The electric motors get their power from a 71.4-kWh lithium-ion battery, with an estimated usable capacity of 63.4-kWh. During our drive around the back country roads in San Diego, the RZ had more than enough power to zoom up the twisty roads. The RZ has some body roll and in true Lexus fashion it provides a quiet and comfy ride. The RZ has four regenerative braking modes that are selected via the paddle shifters behind the steering wheel. Unfortunately even the highest setting won’t bring you to a complete stop, which means that the RZ is not offered with the one-pedal driving capability of other EVs.
Now for the area where there could be an improvement and will likely turn off some EV buyers, the driving range. The RZ has an estimated range of 220 miles for the Premium version with 18-inch wheels and 196 miles for the Luxury trim level with 20-inch wheels. Those specs aren’t exactly ground breaking, especially with the arrival of other EVs that have over 300 miles of range.
Charging the RZ also isn’t great, since its onboard charger is only rated at 6.6 kW, compared to 10.9 kW in the Genesis GV60 or 11.0 kW in the Audi Q4 e-tron. It will take 9.5 hours to fully recharge the RZ using a Level 2 charger. The maximum charging rate is 150 kW, so it will take 30 minutes to charge it up to 80 percent using a DC fast charger. The Genesis GV60, Tesla Model Y and Cadillac Lyriq can all charge faster than the RZ 450e. For buyers that need to go on a road trip, Lexus is offering a program called Lexus Reserve, which lets owners have up to 30 days of free Lexus rental cars for the first three years.
One stand out is what you probably wouldn’t expect here. The available Steer by Wire system provides a more engaging driving experience and its yoke steering wheel feels like something you would find in an airplane. The system is incredibly response and only requires small inputs to change your direction. It does take a bit to get used to driving though, since the steering wheel is missing the upper wheel rim. The steering wheel also turns just past 90 degrees in each direction and we found it easy to miss our intended direction by oversteering around a corner. Overall the yoke steering wheel is pretty cool and we can’t wait to see what other Lexus models adopt it, since it provides a much more responsive steering system than a traditional electric system. The Steer by Wire system in the RZ won’t be available until later
Another cool steering feature is the Traffic Jam Assist system, which will allow you to take your hands off the wheel on highways at speeds under 25 mph.

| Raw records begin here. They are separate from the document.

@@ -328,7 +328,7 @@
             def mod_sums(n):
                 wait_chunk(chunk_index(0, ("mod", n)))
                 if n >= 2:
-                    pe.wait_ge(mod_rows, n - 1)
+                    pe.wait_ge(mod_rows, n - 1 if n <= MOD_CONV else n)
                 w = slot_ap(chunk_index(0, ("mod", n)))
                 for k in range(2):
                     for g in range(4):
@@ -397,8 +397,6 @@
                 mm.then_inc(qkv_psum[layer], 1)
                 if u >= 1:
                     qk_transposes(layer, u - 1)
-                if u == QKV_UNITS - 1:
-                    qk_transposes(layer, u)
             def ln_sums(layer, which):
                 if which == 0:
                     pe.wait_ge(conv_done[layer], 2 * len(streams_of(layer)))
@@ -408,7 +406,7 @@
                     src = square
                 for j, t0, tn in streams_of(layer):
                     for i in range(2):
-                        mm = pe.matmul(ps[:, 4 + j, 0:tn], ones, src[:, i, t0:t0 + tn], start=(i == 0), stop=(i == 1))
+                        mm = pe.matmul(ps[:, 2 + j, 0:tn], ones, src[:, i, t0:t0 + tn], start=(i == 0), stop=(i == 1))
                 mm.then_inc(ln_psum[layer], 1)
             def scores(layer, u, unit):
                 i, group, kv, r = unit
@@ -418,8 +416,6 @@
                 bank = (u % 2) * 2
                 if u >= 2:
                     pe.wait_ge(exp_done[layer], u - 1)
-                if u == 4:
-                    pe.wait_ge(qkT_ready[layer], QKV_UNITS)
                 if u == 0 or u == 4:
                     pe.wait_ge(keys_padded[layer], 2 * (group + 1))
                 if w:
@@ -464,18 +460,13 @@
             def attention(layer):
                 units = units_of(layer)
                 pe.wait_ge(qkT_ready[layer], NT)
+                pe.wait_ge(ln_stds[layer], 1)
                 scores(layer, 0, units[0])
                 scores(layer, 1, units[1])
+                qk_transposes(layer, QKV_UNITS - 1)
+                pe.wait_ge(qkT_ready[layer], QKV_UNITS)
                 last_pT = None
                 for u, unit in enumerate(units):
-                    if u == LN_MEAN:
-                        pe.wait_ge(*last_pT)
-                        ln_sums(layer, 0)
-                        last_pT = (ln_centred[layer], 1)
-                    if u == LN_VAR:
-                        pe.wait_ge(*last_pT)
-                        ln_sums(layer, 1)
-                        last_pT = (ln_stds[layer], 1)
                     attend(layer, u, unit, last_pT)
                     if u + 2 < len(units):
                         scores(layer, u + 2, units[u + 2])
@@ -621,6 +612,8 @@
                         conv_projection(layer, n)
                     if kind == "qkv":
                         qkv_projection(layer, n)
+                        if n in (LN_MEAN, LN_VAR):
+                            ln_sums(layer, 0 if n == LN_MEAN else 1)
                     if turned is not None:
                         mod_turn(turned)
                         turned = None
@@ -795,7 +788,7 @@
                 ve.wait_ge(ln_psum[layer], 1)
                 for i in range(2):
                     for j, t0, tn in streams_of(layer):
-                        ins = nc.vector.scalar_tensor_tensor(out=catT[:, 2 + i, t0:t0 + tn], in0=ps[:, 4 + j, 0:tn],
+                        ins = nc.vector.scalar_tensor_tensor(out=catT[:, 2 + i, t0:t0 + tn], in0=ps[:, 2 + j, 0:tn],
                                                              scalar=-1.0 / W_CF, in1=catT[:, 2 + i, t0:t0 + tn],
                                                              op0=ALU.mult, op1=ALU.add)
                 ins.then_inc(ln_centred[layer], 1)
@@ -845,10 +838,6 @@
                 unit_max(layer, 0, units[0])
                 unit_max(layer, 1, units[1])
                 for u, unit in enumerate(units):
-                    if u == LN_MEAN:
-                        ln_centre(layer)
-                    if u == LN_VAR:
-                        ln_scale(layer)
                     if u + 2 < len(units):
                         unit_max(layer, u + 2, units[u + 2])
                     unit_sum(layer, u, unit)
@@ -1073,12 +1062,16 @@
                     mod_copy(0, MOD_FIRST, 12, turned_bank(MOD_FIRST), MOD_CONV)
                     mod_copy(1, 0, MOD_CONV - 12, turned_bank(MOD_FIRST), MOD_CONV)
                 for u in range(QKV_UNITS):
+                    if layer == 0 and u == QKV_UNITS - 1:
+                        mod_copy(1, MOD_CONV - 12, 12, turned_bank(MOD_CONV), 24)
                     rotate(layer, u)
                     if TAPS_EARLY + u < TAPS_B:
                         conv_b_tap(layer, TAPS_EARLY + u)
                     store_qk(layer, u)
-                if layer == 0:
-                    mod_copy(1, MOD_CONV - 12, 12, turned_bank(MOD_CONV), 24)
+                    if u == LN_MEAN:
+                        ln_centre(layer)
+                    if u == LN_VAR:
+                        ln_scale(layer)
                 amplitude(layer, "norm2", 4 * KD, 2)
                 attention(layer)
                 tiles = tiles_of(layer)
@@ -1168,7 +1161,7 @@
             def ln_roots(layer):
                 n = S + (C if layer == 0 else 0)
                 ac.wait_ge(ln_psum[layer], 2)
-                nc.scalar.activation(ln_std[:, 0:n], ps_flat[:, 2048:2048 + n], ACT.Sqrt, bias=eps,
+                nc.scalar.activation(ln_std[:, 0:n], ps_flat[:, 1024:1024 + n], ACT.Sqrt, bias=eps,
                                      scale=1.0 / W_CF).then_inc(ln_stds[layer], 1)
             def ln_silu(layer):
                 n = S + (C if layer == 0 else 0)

Inside there’s a 14-inch touchscreen, which runs the brand’s latest infotainment system. A 10-inch head-up display and Mark Levinson 13-speaker audio system are optional. There’s also radiant panel heating that emits heat from the bottom of the dashboard, which improves the RZ’s efficiency better than the HVAC heat pump.
The pricing for the 2023 Lexus RZ 450e starts at $59,650 for the Premium trim level and $65,150 for the Luxury trim level. Lexus only plans to sell about 5,000 units in its first year, which shouldn’t be hard to do. The Lexus RZ 450e is exactly what you would expect from Lexus. It’s a comfy and stylish electric SUV, which will easily win over current Lexus owners that want to make the switch to an EV. But on the flip side it might be a challenge to see the RZ steal buyers from Genesis, Tesla or Cadillac, since its driving range is a bit too short.